## Work instructions
From the records that follow, copy every line that contains the word "giving".

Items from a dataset

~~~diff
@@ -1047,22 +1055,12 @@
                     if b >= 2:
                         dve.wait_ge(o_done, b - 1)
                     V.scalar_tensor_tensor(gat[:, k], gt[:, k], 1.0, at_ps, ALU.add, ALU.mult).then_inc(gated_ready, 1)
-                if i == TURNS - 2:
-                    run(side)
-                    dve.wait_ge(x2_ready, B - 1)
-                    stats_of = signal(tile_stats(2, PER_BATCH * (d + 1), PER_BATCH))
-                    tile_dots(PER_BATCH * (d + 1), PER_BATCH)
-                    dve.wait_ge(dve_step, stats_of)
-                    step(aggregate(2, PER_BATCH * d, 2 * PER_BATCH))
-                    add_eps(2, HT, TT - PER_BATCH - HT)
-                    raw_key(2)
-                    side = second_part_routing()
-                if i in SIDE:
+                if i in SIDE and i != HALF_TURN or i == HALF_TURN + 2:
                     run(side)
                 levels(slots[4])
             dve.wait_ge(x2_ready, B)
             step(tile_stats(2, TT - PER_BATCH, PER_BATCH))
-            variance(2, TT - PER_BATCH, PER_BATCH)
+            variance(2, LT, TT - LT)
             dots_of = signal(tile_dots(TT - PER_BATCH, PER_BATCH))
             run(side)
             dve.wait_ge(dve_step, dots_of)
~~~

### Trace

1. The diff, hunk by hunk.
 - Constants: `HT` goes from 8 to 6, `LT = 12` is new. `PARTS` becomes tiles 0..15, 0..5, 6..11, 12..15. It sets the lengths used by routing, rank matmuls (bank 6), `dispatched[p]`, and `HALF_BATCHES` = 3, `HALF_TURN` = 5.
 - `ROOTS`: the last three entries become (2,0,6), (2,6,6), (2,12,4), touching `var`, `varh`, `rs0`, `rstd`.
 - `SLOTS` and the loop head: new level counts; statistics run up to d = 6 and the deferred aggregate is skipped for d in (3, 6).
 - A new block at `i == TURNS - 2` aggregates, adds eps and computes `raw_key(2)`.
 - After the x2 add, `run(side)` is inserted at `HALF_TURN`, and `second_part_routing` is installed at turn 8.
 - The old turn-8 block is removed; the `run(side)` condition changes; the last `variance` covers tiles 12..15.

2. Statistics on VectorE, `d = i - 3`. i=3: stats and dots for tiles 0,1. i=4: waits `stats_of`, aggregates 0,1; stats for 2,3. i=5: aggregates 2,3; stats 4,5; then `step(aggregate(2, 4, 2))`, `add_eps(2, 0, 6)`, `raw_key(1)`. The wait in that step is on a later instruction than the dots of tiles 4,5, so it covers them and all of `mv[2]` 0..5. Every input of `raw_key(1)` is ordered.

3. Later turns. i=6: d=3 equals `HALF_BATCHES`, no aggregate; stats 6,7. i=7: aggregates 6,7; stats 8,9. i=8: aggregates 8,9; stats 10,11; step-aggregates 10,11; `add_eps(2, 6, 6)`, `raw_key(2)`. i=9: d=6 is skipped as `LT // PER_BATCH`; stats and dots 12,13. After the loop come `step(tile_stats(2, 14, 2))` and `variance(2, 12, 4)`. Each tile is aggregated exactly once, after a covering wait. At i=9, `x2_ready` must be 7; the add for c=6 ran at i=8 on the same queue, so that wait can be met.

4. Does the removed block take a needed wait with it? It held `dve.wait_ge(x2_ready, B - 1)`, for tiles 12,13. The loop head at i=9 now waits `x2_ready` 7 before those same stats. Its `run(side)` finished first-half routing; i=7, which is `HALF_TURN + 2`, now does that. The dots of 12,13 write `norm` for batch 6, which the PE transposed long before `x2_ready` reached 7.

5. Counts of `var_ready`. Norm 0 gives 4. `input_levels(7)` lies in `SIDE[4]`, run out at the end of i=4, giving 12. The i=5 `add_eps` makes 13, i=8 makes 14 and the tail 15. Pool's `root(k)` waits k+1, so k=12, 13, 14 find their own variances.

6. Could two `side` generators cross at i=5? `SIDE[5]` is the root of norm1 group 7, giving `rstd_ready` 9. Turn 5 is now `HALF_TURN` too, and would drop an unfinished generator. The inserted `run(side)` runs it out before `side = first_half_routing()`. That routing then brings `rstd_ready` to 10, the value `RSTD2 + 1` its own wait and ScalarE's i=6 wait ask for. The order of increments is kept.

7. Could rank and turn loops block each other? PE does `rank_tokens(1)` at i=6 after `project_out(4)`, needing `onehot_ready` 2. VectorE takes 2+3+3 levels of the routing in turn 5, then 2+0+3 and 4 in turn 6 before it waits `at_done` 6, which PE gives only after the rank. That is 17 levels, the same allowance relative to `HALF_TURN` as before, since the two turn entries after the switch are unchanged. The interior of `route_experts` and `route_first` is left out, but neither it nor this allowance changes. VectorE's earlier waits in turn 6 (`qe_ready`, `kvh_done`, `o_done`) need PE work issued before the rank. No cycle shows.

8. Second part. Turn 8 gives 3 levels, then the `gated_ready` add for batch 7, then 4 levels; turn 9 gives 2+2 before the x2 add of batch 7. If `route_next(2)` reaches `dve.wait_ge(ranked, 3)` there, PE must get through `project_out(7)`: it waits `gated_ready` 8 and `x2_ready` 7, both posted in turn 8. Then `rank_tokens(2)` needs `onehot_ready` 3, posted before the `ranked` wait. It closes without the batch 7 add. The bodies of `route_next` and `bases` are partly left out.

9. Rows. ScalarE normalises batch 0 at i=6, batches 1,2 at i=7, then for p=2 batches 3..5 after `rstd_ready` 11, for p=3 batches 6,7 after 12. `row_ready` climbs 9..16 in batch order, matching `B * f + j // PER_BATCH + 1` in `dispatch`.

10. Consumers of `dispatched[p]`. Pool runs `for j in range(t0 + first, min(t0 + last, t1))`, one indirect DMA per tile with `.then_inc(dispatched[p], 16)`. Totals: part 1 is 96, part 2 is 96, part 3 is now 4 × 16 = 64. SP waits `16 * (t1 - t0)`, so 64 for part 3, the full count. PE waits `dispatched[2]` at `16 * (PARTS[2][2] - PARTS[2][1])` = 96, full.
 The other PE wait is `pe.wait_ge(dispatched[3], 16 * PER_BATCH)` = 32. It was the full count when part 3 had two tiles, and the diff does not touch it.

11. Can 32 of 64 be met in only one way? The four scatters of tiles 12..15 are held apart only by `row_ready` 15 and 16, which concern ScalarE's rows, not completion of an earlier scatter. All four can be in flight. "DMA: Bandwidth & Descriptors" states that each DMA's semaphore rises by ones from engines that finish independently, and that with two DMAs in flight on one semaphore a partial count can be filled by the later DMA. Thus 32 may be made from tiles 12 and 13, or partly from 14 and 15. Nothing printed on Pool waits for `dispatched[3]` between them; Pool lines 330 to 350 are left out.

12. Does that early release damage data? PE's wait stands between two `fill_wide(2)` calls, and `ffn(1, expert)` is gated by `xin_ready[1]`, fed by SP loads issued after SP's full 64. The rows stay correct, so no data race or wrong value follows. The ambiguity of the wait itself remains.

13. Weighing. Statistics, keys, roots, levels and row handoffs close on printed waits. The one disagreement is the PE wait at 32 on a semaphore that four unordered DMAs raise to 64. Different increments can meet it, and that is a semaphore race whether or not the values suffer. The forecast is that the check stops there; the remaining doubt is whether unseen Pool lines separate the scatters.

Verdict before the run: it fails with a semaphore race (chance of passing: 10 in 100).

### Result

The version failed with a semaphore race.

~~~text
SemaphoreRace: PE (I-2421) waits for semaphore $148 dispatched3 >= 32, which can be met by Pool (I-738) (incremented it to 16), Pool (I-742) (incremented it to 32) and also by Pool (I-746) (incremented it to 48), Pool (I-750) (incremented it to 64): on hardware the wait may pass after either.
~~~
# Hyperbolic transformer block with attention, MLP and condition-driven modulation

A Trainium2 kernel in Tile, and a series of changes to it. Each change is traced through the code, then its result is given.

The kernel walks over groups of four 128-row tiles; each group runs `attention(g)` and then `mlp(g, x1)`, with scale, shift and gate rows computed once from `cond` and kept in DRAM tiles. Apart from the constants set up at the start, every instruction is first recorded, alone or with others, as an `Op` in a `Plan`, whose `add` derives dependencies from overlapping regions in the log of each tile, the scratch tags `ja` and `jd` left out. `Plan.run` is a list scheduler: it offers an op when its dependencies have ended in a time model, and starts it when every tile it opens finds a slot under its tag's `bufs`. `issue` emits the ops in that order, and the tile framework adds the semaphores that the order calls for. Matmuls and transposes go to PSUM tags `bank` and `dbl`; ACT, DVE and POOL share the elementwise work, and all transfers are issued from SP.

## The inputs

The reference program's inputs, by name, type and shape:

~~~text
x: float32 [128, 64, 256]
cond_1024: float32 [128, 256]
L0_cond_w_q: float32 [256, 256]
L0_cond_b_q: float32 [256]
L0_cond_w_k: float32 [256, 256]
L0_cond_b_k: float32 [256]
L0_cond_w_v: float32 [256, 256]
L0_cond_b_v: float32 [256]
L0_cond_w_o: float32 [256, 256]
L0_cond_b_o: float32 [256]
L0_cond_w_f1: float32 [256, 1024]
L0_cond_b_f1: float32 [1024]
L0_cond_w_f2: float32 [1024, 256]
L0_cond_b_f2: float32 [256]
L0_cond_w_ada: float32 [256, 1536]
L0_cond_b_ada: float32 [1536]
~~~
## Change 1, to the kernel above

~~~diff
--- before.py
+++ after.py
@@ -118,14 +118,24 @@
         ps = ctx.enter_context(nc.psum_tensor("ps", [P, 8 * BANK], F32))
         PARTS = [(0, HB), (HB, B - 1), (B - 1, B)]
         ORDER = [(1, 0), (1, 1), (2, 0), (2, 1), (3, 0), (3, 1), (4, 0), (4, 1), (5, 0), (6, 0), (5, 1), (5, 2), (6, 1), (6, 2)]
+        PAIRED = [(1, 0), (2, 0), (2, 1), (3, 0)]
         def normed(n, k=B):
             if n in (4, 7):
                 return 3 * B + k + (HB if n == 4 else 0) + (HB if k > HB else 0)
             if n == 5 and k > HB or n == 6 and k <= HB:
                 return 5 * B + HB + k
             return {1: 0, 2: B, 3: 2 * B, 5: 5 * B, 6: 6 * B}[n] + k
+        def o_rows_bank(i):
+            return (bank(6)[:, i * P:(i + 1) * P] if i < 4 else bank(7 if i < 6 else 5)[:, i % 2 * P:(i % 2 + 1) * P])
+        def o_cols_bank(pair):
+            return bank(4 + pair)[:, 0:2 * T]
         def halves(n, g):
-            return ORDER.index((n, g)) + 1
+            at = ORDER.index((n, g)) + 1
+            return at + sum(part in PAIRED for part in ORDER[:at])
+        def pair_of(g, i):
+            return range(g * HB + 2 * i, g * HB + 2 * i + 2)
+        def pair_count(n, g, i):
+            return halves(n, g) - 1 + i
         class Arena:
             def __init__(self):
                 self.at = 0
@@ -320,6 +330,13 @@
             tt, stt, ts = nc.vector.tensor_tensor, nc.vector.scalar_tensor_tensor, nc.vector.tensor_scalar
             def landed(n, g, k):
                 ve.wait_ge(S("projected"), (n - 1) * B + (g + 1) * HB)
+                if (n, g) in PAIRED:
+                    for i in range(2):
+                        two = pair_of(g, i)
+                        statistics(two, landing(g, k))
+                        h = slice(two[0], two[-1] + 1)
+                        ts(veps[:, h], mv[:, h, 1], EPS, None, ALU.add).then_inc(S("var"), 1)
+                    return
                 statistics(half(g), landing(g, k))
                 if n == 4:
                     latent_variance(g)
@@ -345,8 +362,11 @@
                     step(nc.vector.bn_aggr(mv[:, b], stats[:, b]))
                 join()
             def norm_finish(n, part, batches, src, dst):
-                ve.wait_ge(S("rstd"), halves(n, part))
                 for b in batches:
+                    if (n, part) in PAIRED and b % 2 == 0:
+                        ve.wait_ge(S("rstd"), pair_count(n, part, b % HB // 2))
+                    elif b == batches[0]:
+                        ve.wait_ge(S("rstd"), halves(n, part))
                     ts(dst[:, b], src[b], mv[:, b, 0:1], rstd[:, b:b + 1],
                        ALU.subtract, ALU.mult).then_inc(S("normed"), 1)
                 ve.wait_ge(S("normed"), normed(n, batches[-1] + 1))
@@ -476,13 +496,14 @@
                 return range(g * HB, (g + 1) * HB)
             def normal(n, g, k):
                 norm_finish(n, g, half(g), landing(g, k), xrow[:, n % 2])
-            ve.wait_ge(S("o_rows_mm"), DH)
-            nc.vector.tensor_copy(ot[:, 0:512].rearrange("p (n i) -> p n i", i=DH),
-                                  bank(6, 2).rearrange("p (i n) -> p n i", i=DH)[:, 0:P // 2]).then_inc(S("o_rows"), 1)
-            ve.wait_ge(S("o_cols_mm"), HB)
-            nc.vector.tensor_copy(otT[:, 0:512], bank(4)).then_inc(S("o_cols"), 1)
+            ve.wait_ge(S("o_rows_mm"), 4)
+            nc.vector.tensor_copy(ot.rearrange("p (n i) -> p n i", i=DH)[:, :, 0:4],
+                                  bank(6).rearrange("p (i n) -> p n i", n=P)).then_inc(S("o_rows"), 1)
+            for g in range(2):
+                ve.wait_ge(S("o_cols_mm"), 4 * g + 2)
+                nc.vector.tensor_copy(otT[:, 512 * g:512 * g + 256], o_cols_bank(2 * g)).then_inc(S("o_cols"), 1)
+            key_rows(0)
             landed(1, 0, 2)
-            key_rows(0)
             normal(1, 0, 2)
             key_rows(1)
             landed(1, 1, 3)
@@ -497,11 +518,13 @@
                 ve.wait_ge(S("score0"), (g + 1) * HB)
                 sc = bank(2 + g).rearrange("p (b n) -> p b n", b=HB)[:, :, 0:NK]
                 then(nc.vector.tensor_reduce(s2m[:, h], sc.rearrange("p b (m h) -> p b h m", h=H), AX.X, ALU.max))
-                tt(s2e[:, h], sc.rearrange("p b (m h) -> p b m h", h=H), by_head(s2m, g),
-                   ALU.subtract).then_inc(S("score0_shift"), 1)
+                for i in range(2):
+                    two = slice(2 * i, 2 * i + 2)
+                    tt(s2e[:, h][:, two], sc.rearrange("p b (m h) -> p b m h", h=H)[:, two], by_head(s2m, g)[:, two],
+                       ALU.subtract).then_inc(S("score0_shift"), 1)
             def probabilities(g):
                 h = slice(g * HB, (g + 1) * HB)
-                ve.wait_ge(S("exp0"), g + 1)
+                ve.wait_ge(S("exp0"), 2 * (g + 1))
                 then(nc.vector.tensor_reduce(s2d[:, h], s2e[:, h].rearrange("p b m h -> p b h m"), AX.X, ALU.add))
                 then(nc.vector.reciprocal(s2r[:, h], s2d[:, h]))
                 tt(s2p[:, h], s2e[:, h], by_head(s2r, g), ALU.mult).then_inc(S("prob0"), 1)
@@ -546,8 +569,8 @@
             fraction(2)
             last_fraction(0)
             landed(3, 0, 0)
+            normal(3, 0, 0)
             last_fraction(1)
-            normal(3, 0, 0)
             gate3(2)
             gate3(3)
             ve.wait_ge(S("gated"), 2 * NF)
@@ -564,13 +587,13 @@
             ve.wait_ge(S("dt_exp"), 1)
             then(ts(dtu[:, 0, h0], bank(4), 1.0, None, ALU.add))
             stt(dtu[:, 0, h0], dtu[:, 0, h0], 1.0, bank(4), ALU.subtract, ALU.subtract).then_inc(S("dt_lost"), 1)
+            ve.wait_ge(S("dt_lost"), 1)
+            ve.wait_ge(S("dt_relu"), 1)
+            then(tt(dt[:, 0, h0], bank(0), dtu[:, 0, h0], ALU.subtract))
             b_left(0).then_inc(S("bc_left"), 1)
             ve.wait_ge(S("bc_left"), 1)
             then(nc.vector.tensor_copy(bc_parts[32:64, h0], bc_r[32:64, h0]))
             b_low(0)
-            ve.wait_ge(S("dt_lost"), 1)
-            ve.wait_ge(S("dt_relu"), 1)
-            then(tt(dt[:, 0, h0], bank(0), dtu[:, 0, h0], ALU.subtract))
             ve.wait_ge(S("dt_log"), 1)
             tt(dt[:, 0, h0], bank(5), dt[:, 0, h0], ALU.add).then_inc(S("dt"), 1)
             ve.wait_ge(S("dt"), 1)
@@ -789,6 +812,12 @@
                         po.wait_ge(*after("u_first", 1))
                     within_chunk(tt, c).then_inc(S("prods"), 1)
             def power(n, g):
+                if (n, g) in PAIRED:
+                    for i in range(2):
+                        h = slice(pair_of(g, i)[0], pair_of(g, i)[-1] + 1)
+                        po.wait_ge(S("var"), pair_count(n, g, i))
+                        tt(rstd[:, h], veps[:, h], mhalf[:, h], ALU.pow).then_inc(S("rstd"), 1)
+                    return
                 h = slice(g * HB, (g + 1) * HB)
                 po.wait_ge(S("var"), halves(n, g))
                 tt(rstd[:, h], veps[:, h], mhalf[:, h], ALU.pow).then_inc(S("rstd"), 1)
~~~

## Solution to the problem
5. Counts of `var_ready`. Norm 0 gives 4. `input_levels(7)` lies in `SIDE[4]`, run out at the end of i=4, giving 12. The i=5 `add_eps` makes 13, i=8 makes 14 and the tail 15. Pool's `root(k)` waits k+1, so k=12, 13, 14 find their own variances.
6. Could two `side` generators cross at i=5? `SIDE[5]` is the root of norm1 group 7, giving `rstd_ready` 9. Turn 5 is now `HALF_TURN` too, and would drop an unfinished generator. The inserted `run(side)` runs it out before `side = first_half_routing()`. That routing then brings `rstd_ready` to 10, the value `RSTD2 + 1` its own wait and ScalarE's i=6 wait ask for. The order of increments is kept.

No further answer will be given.